On this date the Agents showed me a copy of a customer's account . . . and asked me if I gave that document to Regina Felton. I told the Agents that Ms. Felton contacted me on 9-2-92 asking information on the account identified as Gonzales, I looked up in ICRIS that information and verbally gave the information to her and then at her request I faxed the same document to her office. I did not receive any money for this and I have never done this before, I realize its wrong and will never do it again. The above statement is true to the best of my knowledge.
(Shider Handwritten Statement, Miklave Aff., Ex. 11.)

  Plaintiff did not request union representation at her security interview or at any time prior to her discharge. (Shider Dep. at 41-42.)
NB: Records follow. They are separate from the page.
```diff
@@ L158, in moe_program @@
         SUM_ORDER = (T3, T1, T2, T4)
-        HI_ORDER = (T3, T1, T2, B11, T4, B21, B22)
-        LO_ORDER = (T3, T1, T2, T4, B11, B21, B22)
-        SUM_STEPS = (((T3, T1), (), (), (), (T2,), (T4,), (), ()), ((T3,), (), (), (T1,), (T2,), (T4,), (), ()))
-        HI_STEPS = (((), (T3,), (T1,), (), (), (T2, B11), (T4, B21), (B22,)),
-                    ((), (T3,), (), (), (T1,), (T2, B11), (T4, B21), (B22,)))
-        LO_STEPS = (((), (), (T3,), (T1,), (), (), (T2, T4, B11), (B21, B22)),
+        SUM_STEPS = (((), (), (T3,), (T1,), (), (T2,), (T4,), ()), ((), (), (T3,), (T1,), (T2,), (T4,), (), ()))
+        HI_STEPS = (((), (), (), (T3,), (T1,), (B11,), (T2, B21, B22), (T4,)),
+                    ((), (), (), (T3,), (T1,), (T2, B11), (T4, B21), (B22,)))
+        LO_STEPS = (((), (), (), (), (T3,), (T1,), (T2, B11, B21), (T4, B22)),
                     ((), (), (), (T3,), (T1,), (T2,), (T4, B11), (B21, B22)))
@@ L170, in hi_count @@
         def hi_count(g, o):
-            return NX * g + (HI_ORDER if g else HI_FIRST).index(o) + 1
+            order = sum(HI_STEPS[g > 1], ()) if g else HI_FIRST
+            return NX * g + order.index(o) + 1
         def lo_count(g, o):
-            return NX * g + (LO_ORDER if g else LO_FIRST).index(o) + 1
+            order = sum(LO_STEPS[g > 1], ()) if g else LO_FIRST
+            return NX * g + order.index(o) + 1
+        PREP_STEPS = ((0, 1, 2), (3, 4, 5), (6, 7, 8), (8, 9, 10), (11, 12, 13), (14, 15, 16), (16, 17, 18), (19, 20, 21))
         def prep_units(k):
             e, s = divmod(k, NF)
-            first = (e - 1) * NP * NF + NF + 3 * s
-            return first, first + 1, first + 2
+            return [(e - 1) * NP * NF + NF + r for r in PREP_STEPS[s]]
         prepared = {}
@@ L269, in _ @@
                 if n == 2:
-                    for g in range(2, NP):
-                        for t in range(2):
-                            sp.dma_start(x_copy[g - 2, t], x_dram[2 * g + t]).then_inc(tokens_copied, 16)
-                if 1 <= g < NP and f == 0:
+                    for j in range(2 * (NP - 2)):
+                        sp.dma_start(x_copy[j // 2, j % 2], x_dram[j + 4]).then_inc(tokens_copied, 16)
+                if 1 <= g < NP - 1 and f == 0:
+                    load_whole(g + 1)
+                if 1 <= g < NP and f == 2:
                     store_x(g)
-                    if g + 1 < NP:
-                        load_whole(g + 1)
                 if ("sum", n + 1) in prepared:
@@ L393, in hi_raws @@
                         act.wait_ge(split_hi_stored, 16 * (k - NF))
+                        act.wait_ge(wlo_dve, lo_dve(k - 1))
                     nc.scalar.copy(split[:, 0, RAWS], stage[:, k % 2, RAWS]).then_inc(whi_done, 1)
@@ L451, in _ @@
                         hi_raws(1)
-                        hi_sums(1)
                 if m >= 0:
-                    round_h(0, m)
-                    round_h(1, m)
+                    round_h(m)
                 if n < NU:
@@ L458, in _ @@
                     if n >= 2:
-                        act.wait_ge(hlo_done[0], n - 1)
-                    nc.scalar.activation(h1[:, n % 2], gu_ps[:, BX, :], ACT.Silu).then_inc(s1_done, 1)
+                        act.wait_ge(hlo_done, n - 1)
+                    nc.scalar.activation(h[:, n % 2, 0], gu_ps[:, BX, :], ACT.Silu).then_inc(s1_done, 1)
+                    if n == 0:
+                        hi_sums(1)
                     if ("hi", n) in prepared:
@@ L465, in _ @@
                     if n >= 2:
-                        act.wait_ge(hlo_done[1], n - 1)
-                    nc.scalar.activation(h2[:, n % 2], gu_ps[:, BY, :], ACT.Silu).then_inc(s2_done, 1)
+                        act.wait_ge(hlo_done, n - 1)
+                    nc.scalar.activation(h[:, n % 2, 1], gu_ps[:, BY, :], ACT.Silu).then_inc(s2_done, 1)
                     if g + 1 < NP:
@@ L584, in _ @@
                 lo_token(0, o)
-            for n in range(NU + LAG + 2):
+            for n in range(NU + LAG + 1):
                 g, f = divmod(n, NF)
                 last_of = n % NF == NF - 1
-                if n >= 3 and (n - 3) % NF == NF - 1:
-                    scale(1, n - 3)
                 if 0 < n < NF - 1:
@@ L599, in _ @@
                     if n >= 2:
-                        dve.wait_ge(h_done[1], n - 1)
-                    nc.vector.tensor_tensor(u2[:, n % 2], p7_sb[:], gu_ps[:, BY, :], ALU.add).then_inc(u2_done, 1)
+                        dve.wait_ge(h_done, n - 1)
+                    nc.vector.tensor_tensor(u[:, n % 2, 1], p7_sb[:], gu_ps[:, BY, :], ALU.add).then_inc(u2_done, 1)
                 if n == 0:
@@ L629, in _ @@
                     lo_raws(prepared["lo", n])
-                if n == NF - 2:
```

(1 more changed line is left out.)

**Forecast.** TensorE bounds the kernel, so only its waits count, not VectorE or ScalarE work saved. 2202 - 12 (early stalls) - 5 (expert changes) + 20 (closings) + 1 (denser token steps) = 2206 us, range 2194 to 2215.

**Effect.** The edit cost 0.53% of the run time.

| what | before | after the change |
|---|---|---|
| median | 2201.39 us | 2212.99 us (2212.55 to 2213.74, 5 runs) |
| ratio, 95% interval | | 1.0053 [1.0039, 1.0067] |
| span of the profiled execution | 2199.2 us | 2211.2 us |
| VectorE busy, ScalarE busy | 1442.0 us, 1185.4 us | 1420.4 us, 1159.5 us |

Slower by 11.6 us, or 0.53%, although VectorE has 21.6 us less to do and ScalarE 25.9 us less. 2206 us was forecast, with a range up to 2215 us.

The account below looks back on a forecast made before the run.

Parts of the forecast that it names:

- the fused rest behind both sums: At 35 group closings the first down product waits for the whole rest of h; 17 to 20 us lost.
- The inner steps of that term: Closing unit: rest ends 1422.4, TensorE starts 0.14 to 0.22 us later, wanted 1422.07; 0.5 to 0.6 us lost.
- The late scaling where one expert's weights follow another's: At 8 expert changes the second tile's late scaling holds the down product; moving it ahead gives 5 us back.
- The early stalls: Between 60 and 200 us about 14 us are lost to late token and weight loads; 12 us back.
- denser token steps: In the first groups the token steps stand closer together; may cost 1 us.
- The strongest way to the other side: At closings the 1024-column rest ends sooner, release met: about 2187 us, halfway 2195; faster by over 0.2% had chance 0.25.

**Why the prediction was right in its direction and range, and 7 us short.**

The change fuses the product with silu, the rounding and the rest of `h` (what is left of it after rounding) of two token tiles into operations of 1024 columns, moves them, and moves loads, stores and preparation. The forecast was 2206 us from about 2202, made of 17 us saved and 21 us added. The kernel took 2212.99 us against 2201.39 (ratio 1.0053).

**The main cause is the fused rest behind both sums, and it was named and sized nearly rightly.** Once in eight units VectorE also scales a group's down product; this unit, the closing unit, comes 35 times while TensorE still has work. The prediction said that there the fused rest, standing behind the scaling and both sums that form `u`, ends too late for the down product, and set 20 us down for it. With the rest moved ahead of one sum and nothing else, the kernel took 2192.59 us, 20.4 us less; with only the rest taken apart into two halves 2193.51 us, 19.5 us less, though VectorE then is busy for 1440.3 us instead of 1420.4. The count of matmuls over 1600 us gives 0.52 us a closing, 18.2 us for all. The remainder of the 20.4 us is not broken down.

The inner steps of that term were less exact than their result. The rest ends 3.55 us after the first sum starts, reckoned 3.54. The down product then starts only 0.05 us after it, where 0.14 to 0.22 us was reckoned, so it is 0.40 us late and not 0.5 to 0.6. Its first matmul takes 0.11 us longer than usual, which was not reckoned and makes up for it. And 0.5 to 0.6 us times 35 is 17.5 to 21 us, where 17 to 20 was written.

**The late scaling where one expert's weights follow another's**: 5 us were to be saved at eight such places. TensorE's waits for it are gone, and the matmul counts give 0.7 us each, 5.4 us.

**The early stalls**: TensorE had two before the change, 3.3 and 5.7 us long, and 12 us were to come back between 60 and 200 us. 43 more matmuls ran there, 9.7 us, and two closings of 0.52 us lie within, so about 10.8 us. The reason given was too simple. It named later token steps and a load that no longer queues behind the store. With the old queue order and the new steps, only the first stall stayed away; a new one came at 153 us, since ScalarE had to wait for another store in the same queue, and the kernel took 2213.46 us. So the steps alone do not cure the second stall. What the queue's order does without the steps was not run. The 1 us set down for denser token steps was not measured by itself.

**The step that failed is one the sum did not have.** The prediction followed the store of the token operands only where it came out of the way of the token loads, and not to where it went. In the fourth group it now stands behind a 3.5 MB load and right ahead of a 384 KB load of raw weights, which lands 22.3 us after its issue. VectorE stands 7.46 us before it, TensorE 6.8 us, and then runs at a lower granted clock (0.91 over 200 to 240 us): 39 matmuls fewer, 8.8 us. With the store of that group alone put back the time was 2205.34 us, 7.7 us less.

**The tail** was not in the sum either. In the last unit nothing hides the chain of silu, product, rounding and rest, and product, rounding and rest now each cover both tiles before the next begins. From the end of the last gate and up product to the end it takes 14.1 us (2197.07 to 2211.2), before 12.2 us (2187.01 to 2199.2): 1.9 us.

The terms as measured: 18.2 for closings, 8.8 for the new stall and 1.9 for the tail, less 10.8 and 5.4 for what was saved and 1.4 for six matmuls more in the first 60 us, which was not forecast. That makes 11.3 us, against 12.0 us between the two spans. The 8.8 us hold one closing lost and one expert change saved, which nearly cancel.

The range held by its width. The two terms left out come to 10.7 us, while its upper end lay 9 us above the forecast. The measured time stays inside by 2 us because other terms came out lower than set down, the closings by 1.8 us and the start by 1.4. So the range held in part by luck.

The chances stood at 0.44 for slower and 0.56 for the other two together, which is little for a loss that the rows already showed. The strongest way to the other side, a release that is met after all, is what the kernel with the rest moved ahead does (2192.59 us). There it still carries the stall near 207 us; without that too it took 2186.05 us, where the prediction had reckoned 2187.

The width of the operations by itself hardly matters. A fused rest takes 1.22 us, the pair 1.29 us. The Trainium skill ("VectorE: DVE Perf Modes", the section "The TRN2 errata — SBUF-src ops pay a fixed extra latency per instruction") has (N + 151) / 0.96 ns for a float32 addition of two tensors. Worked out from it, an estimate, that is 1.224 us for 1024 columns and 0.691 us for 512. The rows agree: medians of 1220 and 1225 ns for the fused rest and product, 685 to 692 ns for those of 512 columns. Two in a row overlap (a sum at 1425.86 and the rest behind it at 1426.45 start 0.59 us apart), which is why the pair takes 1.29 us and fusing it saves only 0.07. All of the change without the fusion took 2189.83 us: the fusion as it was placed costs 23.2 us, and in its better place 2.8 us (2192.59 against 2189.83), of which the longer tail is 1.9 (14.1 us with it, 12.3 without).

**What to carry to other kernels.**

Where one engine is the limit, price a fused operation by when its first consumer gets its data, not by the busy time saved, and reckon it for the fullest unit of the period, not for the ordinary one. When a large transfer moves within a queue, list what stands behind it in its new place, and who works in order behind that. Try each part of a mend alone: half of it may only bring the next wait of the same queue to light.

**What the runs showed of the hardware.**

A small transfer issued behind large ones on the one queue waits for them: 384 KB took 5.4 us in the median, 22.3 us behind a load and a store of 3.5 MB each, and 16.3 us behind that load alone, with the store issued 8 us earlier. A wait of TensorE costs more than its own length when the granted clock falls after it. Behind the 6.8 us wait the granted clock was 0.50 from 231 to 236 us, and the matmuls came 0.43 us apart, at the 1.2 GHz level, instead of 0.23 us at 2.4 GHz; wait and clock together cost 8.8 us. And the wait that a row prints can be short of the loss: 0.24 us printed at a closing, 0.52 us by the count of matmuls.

  NYNEX terminated Plaintiff on April 13, 1993. On that date, Plaintiff's office supervisor, Vera Moea, asked Plaintiff to come into the conference room, where Manager Joe Watkins was waiting for them. Morea and Watkins asked if Plaintiff wanted union representation. Plaintiff said she did, and three union stewards attended the conference with her. Plaintiff was told that the meeting concerned the incident about which she had been previously questioned by the Security Division and that she was being terminated. After the managers left, Plaintiff told the union stewards what had happened, and they asked if she wanted to submit a grievance. (Shider Dep. at 129-132.)

  The collective bargaining agreement between Local 1105 and NYNEX provides for a Page 4 three-step grievance procedure. (See Miklave Aff. Ex. 6, "Collective Bargaining Agreement" at 33-35.) The first step occurred on or about May 6, 1993, at which time Local 1105 Chief Steward Doreen Sedley argued to NYNEX that discharge was too severe a discipline for Plaintiff and requested reinstatement. (See Giaritta Decl., Ex. A.) NYNEX denied the grievance and Local 1105 appealed the grievance to the second step. (See Giaritta Dec., Ex. B.)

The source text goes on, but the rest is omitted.